/introduction-website

Code for a webpage displaying introductions and resulting clusters of coronavirus across the USA.

Primary LanguageJavaScriptMIT LicenseMIT

introduction-website

Code to generate a webpage displaying introductions inferred via matUtils introduce. Contains additional scripts and files required to generate a map for each state of the United States. To construct a site for a different region, additional files and preprocessing is required.

Quickstart: Display the United States

This site uses python to perform backend setup and vanilla javascript for website rendering. You will need to have the UShER software suite installed and available on your path. Some versions of python may be missing the dateutil standard package as well, which is a required dependency; it can be installed via conda.

Clone this repository into your workspace of choice, then obtain the latest public data from the MAT repository- specifically, "public-latest.all.masked.pb" and "public-latest.metadata.tsv.gz". Unzip the metadata file with your preferred tool.
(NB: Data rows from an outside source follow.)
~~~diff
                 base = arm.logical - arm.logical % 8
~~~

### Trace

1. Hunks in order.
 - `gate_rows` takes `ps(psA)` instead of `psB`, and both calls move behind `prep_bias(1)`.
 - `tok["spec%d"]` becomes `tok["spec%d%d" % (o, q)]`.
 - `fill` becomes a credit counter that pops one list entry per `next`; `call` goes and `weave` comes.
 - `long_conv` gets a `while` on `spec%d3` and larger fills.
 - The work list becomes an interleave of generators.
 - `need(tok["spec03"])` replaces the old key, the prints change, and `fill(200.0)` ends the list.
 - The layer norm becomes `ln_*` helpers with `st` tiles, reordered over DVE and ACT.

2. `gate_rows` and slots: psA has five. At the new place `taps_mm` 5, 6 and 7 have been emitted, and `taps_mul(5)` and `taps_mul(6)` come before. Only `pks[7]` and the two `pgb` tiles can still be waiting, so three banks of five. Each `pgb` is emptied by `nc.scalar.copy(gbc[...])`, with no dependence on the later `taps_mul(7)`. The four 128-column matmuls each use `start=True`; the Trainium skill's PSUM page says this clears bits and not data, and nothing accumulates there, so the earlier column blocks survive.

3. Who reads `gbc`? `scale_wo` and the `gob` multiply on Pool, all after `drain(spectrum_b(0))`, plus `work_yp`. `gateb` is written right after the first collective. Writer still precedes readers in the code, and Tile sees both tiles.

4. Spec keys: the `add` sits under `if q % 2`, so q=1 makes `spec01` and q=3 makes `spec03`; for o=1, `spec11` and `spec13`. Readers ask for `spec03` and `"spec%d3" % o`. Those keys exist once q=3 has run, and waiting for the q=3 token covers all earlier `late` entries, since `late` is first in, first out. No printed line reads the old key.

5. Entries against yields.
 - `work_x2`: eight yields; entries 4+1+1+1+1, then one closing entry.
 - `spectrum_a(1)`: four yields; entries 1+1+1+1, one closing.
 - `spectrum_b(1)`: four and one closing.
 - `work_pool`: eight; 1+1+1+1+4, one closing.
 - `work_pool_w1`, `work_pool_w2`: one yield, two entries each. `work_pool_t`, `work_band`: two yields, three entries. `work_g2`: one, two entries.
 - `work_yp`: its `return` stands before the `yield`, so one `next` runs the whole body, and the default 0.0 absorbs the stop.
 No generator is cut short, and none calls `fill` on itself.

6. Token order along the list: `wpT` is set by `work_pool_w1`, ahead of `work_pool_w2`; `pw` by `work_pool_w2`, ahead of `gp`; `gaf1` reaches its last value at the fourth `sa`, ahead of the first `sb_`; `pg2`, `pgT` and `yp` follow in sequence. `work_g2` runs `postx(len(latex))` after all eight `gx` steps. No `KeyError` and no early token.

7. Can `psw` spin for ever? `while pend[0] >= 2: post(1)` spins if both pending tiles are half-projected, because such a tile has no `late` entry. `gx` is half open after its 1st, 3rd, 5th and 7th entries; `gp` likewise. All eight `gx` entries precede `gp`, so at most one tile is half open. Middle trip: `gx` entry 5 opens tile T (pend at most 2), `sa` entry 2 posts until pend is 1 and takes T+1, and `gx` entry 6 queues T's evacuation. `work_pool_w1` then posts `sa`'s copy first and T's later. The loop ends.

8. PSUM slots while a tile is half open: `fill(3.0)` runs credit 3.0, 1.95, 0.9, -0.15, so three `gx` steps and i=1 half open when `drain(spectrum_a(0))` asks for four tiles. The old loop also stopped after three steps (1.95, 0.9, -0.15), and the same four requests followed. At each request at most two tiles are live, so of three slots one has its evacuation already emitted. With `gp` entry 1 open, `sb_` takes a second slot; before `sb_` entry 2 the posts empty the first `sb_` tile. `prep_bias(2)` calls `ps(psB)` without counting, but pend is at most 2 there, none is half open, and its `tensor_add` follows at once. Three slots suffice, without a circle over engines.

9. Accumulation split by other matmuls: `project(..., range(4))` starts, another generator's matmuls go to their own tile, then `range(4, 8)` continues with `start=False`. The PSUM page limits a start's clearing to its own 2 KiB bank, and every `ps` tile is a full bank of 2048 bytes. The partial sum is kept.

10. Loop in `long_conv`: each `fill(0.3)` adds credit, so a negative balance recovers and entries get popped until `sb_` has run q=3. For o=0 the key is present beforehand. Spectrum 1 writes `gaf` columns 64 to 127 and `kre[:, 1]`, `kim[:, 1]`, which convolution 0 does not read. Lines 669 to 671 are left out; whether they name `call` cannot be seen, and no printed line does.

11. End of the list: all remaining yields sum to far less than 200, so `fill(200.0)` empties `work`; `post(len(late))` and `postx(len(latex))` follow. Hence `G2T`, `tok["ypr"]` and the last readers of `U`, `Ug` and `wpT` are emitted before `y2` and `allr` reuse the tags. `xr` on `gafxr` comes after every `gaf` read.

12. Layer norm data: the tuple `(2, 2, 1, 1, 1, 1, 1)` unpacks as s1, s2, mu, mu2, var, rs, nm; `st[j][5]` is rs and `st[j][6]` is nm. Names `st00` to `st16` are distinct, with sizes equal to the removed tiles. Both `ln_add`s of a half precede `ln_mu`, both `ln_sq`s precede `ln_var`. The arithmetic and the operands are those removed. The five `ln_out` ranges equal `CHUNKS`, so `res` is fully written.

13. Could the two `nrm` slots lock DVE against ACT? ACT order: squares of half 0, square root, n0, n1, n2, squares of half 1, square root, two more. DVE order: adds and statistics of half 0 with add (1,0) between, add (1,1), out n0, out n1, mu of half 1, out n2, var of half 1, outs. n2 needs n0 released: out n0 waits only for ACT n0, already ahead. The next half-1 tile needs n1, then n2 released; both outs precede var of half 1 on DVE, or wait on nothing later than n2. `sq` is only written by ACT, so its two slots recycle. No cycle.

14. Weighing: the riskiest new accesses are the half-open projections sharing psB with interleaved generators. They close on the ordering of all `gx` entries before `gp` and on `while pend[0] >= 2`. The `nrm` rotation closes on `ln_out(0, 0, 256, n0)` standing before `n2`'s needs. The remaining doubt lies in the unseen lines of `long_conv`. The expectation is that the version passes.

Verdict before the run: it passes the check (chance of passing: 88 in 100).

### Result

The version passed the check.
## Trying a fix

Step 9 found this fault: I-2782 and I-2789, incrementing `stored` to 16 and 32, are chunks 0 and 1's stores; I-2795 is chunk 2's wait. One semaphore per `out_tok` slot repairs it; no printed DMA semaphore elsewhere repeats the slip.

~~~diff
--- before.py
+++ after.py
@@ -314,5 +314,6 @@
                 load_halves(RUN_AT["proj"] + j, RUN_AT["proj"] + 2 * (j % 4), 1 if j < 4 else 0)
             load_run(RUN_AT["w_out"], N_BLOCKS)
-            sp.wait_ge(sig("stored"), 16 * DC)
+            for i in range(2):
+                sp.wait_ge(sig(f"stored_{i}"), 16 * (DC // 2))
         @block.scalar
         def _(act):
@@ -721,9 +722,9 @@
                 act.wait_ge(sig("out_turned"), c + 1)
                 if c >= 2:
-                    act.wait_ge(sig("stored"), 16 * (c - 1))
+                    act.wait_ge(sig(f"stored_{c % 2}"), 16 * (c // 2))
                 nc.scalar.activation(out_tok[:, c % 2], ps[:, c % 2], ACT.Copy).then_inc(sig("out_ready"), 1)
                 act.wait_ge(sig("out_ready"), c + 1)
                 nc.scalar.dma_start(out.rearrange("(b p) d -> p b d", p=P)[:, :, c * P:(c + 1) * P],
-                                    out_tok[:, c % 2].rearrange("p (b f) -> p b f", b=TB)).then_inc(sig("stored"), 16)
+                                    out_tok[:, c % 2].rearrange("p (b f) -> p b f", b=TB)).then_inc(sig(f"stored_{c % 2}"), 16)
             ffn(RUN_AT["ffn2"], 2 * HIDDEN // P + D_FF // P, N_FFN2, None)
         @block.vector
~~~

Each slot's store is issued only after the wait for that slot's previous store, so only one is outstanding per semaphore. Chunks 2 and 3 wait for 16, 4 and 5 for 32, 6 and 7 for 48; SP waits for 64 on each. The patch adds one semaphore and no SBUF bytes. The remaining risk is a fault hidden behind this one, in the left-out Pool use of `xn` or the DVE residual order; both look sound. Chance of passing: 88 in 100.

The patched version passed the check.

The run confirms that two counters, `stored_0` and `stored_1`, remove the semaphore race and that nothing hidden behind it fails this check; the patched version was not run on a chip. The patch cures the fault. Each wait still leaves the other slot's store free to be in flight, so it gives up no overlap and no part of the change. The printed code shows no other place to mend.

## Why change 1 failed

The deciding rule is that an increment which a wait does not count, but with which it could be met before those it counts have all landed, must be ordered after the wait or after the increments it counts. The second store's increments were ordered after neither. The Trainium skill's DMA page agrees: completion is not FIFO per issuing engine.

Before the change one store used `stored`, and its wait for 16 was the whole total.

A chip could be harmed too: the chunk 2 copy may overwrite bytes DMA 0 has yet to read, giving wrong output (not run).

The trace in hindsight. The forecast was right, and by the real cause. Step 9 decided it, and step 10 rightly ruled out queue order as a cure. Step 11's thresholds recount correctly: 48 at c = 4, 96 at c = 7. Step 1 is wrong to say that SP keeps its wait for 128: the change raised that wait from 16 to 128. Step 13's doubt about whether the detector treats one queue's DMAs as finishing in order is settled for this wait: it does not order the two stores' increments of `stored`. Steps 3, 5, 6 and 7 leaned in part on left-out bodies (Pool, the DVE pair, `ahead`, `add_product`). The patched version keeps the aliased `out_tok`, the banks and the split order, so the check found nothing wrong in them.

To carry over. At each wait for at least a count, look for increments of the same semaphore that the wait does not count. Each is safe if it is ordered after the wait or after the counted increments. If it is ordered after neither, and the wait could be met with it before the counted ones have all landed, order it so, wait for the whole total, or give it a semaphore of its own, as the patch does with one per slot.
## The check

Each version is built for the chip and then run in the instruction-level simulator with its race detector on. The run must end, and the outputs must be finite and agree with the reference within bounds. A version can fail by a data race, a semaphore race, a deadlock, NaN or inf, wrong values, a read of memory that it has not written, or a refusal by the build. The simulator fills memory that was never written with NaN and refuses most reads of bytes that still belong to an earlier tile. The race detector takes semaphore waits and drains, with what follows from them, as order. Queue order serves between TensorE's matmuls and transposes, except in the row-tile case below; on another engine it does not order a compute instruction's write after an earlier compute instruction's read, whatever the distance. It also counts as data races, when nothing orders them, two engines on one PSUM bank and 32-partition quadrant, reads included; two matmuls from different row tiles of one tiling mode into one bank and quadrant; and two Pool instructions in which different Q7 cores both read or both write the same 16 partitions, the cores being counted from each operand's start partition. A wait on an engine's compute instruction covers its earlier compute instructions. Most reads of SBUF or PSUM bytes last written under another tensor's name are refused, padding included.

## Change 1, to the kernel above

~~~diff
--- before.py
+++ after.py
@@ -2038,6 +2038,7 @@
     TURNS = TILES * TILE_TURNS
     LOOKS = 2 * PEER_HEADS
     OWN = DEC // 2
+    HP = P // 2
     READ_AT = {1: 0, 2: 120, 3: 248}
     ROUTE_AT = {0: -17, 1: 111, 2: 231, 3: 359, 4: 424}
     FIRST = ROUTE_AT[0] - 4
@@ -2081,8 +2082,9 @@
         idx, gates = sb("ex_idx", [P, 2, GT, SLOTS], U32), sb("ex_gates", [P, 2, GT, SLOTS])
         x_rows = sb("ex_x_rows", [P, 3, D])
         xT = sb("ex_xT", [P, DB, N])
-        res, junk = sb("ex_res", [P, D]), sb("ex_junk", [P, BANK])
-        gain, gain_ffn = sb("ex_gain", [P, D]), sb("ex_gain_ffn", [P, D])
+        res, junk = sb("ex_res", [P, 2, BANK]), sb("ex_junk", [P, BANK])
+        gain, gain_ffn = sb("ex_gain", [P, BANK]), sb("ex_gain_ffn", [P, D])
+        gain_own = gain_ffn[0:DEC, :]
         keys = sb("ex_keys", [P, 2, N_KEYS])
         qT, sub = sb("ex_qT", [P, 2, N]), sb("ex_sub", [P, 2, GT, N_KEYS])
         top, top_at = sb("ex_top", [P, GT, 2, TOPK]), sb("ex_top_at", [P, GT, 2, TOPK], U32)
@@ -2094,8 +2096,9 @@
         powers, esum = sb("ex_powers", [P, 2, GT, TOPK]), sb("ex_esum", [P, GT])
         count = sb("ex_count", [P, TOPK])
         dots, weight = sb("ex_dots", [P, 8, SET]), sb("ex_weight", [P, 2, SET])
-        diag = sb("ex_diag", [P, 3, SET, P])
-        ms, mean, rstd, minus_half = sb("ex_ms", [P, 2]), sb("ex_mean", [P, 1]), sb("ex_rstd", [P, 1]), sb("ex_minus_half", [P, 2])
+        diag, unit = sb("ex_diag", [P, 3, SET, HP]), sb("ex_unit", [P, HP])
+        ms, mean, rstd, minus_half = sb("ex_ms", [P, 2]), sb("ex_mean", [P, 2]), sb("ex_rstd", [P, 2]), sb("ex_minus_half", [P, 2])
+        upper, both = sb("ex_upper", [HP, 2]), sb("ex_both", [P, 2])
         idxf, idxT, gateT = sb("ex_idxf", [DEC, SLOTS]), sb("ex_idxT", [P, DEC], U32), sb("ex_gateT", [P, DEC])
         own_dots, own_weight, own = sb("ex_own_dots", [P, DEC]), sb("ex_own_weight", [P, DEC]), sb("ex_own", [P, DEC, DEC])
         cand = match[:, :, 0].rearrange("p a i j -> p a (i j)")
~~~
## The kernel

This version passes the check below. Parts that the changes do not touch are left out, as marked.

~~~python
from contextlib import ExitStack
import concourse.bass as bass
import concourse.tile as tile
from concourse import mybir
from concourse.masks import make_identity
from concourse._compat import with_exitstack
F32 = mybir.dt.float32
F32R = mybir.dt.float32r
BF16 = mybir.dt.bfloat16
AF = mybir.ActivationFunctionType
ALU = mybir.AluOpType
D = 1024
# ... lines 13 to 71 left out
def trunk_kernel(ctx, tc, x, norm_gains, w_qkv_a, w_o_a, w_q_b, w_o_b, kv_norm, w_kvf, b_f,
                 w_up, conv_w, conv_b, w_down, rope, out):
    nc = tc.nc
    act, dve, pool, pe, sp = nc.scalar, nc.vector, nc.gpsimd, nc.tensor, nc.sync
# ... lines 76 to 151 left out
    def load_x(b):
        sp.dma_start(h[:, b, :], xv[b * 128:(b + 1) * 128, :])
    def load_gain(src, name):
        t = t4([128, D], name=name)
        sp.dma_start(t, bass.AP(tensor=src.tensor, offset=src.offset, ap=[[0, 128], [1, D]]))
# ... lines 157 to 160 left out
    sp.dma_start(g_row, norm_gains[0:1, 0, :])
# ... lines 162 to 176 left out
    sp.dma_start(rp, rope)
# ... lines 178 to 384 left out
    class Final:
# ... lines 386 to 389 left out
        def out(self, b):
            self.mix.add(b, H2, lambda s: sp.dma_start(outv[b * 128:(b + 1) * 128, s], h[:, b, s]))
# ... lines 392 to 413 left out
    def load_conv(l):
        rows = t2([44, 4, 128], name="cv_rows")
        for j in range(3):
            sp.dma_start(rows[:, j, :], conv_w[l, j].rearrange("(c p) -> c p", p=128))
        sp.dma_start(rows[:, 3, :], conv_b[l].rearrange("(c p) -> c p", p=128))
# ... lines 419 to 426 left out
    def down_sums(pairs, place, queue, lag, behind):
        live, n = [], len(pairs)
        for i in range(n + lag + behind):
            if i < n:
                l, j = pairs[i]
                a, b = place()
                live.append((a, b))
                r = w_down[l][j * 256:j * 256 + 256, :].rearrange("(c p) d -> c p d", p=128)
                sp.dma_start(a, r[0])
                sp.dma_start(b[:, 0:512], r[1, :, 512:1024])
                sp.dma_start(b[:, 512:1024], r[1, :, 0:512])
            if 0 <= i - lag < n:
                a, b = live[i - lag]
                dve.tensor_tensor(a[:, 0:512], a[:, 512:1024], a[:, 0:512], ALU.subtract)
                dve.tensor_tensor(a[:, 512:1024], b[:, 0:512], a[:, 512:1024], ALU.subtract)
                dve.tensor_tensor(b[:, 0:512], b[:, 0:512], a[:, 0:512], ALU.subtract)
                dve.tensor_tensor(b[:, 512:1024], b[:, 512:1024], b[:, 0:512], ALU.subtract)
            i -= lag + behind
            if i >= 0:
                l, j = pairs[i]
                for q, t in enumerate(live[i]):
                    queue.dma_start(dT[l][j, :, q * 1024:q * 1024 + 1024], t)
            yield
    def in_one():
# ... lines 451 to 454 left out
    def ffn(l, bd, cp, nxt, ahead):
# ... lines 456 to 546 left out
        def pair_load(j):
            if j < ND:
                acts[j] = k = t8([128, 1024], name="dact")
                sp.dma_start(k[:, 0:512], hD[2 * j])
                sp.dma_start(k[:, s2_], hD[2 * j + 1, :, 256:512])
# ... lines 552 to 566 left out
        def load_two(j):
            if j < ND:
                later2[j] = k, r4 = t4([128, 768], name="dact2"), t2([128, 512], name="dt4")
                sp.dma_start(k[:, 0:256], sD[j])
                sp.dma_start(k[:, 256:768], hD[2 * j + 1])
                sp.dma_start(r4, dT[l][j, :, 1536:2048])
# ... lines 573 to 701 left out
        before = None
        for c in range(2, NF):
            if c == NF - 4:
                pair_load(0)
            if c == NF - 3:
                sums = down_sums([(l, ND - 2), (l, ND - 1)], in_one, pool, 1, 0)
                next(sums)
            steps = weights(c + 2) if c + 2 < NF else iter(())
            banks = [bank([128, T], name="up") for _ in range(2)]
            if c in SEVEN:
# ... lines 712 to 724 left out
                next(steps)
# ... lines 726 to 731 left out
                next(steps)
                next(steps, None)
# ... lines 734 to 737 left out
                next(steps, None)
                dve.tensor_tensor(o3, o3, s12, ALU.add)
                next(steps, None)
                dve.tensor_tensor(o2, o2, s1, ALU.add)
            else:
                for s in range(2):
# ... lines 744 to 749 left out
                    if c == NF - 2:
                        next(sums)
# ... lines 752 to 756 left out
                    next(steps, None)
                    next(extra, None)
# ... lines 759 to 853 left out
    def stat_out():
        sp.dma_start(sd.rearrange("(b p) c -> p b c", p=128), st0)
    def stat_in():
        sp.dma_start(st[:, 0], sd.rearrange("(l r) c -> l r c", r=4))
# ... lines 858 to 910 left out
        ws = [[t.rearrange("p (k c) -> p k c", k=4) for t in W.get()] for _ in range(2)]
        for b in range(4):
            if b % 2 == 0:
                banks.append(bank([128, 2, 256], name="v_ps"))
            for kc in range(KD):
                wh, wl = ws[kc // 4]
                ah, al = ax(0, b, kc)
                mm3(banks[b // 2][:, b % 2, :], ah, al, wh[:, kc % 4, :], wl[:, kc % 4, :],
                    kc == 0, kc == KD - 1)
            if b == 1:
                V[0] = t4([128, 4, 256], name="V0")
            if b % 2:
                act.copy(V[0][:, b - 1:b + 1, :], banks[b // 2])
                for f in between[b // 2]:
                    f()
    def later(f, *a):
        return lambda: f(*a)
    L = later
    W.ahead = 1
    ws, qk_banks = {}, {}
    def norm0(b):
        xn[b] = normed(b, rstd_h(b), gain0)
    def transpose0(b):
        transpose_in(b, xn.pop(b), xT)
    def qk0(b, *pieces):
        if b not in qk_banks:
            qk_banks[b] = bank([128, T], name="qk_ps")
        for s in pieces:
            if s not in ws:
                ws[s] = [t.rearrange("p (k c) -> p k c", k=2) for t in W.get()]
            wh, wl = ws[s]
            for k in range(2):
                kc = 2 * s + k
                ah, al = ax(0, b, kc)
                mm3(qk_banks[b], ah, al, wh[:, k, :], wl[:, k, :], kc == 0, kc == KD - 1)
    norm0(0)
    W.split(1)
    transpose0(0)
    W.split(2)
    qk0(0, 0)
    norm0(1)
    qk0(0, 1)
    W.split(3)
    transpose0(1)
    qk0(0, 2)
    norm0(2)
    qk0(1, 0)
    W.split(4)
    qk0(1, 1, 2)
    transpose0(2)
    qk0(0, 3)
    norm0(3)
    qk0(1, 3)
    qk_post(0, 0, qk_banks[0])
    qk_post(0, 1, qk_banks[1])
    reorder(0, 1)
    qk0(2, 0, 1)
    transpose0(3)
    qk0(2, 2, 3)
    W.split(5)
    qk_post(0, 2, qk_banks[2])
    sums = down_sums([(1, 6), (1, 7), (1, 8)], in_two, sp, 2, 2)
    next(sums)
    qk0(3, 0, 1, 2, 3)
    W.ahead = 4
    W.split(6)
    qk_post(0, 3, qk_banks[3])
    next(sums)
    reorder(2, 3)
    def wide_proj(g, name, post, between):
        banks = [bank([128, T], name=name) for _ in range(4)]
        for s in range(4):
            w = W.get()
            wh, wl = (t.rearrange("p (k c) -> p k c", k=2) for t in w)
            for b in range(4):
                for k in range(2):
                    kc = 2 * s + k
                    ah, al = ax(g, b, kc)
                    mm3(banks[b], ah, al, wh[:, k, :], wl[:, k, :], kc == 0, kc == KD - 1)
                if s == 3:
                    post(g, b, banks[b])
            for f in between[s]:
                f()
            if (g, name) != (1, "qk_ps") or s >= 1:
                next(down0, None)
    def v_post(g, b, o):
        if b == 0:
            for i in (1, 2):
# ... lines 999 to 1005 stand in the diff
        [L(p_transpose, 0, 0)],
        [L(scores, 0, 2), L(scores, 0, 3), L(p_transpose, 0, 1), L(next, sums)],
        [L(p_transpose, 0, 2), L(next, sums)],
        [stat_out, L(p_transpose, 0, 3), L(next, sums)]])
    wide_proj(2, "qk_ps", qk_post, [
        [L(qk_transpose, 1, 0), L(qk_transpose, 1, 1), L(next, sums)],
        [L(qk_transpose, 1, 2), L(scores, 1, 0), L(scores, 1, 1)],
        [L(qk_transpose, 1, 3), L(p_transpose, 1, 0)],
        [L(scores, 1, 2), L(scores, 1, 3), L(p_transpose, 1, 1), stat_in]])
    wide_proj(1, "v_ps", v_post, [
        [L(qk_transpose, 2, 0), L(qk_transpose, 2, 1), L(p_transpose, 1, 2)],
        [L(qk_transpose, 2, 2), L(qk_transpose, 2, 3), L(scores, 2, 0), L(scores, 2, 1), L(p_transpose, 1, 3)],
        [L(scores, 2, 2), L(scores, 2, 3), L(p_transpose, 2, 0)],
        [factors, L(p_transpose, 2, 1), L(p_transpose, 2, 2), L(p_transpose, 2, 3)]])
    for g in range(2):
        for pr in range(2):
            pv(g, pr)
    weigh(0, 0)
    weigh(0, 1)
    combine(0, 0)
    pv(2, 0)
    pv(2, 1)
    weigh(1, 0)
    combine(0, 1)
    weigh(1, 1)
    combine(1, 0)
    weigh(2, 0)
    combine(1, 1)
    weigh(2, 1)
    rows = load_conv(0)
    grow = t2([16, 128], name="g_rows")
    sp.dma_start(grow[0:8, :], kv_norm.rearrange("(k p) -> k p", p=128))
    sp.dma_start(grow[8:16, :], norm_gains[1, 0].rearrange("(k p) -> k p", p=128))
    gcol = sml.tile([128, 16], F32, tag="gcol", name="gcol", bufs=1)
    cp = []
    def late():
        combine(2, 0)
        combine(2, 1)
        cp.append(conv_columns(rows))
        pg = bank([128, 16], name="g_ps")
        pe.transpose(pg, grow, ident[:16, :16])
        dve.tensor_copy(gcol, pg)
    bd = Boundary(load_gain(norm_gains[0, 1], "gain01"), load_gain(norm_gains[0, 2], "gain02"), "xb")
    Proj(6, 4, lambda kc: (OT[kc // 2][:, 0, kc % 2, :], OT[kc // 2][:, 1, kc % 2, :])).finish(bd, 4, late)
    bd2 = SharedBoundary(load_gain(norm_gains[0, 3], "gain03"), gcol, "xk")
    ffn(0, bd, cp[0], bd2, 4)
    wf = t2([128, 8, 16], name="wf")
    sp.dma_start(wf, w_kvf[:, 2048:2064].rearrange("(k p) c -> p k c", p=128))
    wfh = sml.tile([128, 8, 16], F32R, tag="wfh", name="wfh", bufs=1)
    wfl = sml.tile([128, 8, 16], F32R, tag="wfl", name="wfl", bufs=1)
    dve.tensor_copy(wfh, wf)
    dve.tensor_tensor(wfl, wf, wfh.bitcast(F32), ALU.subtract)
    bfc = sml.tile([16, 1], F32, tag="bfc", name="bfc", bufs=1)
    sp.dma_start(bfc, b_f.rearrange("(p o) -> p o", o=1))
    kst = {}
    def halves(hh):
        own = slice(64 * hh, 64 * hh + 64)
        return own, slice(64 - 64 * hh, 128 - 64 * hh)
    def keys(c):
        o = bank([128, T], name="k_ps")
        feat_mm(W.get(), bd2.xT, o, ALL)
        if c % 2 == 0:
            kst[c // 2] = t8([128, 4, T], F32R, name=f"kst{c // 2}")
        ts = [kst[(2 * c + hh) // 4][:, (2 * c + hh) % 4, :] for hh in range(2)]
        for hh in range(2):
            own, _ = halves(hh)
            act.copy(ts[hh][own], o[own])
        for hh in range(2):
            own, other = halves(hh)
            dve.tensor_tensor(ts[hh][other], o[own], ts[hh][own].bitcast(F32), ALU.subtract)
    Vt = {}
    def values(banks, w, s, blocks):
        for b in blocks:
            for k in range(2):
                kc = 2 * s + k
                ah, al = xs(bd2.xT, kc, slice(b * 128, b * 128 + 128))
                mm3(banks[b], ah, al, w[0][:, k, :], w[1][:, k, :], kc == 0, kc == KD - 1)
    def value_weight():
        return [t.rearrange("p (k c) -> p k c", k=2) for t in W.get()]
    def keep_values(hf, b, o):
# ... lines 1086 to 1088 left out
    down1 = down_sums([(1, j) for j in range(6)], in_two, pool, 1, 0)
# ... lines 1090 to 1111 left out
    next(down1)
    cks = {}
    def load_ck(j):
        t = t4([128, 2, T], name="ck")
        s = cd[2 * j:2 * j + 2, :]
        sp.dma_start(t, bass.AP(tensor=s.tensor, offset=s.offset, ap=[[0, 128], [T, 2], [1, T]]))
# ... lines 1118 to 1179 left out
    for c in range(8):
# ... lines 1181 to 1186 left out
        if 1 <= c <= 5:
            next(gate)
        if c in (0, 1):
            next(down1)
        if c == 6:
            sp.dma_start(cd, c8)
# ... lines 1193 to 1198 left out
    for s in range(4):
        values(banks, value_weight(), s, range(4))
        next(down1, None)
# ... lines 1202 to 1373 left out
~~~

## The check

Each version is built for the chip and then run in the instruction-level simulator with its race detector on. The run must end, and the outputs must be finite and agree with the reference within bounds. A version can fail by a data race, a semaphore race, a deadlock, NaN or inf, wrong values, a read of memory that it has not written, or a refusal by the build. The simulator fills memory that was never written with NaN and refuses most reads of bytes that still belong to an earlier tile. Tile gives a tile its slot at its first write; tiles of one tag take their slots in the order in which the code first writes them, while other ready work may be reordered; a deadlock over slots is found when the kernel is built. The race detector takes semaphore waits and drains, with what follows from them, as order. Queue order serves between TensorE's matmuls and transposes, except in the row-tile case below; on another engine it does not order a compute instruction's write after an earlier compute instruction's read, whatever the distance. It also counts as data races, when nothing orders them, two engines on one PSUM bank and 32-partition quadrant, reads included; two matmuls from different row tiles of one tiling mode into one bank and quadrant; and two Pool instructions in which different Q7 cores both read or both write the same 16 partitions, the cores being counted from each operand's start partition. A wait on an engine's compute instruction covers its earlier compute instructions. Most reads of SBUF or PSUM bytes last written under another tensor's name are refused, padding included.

Additionally download the gtf and reference files to produce a taxodium view.

Navigate to the "data" directory and run "prepare_us_states.py" with the files obtained above, ala the below.

cd data
python3 prepare_us_states.py -i path/to/public-latest.all.masked.pb -m path/to/public-latest.metadata.tsv -H web/accessible/link/to/index/directory -f path/to/NC_045512v2.fa -a path/to/ncbiGenes.gtf -l state_lexicon.txt
gzip cview.pb

You can then view your results with a Python server initiated in the main directory.

cd ..
python3 -m http.server

The Pipeline and More Explanation

To generate a website for your set of regions of interest, you will first need to obtain a geojson representing your regions of interest.. You will need to generate a sample-region two-column tsv, with sample identifiers in the first column and the ID of the region they are from in the second column. You will need what I'm calling a "lexicon" file to ensure compatibility between names- this is an unheaded csv containing in the first column the base name of each region to be used by the map, and comma separated after that, each other name for that region across your other files. An example is provided under data/state_lexicon.txt.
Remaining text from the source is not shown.